• _What this task involves_: What lines of the material below include the string "base"? Copy all of them.

[[ Information supplied, beginning ]]

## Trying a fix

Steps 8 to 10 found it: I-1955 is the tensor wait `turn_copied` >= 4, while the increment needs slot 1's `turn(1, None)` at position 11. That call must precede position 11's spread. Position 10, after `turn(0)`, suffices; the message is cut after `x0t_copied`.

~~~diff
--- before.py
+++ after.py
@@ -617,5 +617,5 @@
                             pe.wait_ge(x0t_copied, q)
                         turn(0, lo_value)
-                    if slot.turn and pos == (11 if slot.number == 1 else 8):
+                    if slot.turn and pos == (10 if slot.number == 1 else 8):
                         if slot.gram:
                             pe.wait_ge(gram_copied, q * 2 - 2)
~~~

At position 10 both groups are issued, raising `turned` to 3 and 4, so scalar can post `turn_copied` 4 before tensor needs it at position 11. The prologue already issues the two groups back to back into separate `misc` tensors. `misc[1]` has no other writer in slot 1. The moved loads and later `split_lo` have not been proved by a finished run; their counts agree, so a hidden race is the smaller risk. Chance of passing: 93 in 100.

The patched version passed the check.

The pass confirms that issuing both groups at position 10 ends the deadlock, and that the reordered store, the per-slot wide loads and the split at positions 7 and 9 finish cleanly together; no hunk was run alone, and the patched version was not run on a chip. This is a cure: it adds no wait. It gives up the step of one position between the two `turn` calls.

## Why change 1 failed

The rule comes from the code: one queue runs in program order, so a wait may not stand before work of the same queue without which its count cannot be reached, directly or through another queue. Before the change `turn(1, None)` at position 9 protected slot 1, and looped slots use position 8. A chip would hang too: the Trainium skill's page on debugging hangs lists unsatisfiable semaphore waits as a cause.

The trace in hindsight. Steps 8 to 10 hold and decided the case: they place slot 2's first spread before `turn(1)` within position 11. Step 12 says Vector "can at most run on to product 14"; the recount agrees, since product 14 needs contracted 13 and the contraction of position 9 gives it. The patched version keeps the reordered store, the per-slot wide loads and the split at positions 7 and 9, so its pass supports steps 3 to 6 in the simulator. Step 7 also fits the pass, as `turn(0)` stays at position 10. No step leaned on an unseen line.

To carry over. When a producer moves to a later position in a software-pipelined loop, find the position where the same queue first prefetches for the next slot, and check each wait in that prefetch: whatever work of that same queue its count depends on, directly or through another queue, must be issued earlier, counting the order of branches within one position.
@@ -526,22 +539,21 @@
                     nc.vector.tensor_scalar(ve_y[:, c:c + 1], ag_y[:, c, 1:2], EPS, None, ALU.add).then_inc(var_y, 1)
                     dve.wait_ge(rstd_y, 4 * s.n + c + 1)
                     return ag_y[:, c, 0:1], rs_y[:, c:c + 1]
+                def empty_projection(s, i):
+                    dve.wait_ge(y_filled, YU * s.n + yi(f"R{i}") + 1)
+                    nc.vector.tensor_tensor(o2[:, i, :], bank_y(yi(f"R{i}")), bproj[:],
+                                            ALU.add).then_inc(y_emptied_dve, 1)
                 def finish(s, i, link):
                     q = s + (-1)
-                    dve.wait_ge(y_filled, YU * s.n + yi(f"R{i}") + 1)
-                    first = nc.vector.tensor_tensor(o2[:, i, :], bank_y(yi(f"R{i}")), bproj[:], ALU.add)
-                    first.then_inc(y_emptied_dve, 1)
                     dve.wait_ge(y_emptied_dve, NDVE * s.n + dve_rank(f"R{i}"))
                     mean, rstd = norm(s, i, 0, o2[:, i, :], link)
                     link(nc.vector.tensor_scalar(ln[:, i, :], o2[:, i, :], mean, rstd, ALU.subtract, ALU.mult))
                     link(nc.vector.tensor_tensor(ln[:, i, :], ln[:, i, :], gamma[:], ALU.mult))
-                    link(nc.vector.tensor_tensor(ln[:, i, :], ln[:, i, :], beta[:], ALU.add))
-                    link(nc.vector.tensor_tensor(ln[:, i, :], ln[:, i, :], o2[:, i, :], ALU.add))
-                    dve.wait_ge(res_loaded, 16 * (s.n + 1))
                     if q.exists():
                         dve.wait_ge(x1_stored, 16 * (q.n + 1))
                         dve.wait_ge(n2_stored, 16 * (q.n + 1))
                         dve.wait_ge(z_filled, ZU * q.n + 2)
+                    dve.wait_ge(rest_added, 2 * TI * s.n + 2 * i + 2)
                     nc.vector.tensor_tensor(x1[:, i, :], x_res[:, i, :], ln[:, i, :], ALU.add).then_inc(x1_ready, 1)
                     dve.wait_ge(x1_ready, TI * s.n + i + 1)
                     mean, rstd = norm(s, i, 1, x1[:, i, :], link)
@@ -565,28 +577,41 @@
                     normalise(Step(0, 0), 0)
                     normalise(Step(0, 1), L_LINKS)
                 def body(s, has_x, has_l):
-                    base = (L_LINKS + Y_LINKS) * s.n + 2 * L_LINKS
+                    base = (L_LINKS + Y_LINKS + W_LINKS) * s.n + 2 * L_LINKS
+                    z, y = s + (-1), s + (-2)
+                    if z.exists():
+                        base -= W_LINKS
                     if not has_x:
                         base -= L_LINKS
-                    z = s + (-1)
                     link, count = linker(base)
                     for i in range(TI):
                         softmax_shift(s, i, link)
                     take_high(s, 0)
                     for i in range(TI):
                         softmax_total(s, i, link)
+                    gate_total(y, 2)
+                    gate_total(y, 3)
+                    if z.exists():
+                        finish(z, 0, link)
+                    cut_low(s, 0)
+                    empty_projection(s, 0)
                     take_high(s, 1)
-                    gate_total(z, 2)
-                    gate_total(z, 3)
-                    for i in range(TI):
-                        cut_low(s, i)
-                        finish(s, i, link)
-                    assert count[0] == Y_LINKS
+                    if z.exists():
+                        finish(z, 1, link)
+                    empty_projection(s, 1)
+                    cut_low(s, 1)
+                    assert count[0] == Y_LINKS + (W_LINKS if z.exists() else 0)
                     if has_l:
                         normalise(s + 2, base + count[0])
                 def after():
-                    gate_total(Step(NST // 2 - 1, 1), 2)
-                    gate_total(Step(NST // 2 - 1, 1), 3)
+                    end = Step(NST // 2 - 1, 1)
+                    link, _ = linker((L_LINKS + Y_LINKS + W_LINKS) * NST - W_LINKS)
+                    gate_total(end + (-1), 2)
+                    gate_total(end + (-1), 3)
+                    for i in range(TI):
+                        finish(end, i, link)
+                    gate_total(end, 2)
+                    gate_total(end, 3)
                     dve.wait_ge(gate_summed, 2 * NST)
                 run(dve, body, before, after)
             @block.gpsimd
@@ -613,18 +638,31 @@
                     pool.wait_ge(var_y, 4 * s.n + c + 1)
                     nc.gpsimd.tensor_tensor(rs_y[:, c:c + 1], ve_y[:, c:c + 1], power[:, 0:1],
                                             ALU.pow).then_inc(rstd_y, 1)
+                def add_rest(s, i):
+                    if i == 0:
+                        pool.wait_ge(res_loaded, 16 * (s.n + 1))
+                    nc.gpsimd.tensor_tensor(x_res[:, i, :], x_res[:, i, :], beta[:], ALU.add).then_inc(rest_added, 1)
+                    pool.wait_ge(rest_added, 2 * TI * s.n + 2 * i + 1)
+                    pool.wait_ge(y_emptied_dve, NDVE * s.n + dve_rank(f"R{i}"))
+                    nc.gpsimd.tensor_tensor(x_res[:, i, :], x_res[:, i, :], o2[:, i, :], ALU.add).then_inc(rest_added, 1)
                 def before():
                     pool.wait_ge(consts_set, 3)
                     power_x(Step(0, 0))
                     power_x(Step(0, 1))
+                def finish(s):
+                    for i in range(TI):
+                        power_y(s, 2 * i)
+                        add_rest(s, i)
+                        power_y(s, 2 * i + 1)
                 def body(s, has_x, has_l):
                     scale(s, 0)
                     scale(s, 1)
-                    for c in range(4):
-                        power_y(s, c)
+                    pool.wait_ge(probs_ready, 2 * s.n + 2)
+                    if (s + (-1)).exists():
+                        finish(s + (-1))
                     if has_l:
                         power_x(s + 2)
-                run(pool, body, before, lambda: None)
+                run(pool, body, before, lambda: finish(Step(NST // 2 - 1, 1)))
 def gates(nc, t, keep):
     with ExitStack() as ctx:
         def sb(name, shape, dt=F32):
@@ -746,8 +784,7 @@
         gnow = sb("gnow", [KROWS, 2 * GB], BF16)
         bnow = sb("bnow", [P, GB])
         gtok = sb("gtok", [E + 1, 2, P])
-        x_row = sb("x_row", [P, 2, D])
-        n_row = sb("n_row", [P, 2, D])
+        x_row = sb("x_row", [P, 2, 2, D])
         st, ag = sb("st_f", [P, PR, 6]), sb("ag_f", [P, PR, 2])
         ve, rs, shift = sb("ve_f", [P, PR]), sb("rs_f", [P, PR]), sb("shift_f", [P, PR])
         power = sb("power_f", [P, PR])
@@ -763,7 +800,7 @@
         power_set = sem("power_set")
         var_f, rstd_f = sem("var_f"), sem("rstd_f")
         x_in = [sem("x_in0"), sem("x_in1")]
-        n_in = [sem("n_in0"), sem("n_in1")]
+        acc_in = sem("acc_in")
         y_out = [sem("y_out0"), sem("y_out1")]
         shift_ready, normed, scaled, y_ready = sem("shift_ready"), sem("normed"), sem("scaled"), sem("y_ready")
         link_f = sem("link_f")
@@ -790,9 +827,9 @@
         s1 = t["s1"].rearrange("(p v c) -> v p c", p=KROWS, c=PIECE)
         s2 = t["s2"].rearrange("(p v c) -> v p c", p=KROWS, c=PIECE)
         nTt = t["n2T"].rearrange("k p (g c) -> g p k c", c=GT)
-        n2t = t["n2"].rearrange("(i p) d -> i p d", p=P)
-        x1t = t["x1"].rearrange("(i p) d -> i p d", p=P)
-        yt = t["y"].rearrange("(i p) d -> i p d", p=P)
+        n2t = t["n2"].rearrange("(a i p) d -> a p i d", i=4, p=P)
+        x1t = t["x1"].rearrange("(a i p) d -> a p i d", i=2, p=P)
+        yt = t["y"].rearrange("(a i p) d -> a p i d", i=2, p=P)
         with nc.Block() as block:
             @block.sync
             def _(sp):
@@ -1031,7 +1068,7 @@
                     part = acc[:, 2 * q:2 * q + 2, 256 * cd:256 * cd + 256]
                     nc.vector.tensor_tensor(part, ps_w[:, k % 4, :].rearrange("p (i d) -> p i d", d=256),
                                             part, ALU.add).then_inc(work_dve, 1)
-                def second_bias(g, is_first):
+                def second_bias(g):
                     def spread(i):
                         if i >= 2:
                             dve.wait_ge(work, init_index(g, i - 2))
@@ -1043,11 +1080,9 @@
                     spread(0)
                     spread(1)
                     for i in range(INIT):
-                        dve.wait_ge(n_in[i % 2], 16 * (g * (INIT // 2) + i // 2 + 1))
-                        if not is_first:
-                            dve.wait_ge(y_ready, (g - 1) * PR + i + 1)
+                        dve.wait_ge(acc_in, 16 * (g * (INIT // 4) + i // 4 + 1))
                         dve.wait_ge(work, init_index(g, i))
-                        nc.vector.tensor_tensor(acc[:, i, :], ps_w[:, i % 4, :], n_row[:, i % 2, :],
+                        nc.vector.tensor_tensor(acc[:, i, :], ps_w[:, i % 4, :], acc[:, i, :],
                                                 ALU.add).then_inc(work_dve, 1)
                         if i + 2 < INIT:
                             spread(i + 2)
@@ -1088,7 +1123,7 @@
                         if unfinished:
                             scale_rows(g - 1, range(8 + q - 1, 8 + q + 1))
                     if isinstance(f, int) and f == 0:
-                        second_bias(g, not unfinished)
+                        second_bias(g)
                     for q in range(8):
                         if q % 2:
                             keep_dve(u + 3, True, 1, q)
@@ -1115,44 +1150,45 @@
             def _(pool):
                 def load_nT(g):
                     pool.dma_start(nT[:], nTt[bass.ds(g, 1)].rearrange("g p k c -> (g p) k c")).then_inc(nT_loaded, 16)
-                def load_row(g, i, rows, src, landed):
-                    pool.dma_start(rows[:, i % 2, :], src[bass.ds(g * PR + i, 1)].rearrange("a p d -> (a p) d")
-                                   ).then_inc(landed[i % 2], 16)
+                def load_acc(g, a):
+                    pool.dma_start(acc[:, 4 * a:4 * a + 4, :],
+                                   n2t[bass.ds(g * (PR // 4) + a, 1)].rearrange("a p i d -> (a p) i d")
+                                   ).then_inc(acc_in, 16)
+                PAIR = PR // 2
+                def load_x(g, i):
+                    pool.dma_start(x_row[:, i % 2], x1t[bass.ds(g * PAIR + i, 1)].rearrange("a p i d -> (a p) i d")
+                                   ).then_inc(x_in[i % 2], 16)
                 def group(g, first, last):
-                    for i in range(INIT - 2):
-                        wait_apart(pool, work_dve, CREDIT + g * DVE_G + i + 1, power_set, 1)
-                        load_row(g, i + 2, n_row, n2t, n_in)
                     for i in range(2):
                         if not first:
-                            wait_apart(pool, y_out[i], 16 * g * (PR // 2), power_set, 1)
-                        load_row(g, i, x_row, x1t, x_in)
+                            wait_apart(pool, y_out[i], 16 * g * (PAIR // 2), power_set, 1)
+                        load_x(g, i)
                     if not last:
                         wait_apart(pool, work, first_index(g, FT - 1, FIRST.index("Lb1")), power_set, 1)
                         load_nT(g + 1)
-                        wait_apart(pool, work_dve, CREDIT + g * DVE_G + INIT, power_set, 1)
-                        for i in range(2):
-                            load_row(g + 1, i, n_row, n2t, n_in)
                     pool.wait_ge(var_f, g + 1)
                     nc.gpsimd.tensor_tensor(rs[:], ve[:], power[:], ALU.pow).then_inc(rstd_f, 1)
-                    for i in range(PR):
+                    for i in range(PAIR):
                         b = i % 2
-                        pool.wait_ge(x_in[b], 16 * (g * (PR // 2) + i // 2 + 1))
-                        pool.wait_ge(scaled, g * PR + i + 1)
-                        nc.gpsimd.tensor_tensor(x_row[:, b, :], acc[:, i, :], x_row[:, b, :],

[[ Information supplied, end ]]

• _Solution for this problem_:
-                    base = (L_LINKS + Y_LINKS) * s.n + 2 * L_LINKS
+                    base = (L_LINKS + Y_LINKS + W_LINKS) * s.n + 2 * L_LINKS
+                        base -= W_LINKS
                         base -= L_LINKS
                     link, count = linker(base)
                         normalise(s + 2, base + count[0])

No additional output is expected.